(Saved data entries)
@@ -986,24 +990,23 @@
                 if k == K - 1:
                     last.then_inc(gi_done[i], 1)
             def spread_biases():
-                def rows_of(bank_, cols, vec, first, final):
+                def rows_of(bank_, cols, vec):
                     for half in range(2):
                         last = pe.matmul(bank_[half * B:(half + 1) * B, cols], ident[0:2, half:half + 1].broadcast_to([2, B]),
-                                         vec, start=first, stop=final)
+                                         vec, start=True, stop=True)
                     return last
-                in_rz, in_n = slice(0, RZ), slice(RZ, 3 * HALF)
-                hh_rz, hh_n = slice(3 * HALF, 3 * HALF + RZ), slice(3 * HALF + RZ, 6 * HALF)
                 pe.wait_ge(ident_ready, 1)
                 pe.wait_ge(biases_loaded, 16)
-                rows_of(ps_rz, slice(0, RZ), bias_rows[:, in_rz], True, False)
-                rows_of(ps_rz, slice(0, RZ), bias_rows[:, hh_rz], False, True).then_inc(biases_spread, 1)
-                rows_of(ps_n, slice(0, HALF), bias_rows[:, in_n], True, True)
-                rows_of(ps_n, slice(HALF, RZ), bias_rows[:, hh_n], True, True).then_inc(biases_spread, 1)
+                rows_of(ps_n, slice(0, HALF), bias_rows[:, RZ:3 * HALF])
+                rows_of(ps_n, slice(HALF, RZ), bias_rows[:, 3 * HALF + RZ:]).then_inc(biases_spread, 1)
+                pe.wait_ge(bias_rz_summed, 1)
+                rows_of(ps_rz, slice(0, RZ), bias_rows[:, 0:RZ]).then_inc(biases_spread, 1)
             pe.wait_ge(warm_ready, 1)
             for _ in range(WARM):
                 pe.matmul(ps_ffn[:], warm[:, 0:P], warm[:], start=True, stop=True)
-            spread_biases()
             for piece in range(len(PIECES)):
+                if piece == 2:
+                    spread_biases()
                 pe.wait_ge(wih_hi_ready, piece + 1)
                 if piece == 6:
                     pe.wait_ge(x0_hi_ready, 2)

■ **TASK BRIEF**
Every line from above should appear again in the answer, exactly as written.

■ **WRITTEN RESPONSE**
@@ -986,24 +990,23 @@
                 if k == K - 1:
                     last.then_inc(gi_done[i], 1)
             def spread_biases():
-                def rows_of(bank_, cols, vec, first, final):
+                def rows_of(bank_, cols, vec):
                     for half in range(2):
                         last = pe.matmul(bank_[half * B:(half + 1) * B, cols], ident[0:2, half:half + 1].broadcast_to([2, B]),
-                                         vec, start=first, stop=final)
+                                         vec, start=True, stop=True)
                     return last
-                in_rz, in_n = slice(0, RZ), slice(RZ, 3 * HALF)
-                hh_rz, hh_n = slice(3 * HALF, 3 * HALF + RZ), slice(3 * HALF + RZ, 6 * HALF)
                 pe.wait_ge(ident_ready, 1)
                 pe.wait_ge(biases_loaded, 16)
-                rows_of(ps_rz, slice(0, RZ), bias_rows[:, in_rz], True, False)
-                rows_of(ps_rz, slice(0, RZ), bias_rows[:, hh_rz], False, True).then_inc(biases_spread, 1)
-                rows_of(ps_n, slice(0, HALF), bias_rows[:, in_n], True, True)
-                rows_of(ps_n, slice(HALF, RZ), bias_rows[:, hh_n], True, True).then_inc(biases_spread, 1)
+                rows_of(ps_n, slice(0, HALF), bias_rows[:, RZ:3 * HALF])
+                rows_of(ps_n, slice(HALF, RZ), bias_rows[:, 3 * HALF + RZ:]).then_inc(biases_spread, 1)
+                pe.wait_ge(bias_rz_summed, 1)
+                rows_of(ps_rz, slice(0, RZ), bias_rows[:, 0:RZ]).then_inc(biases_spread, 1)
             pe.wait_ge(warm_ready, 1)
             for _ in range(WARM):
                 pe.matmul(ps_ffn[:], warm[:, 0:P], warm[:], start=True, stop=True)
-            spread_biases()
             for piece in range(len(PIECES)):
+                if piece == 2:
+                    spread_biases()
                 pe.wait_ge(wih_hi_ready, piece + 1)
                 if piece == 6:
                     pe.wait_ge(x0_hi_ready, 2)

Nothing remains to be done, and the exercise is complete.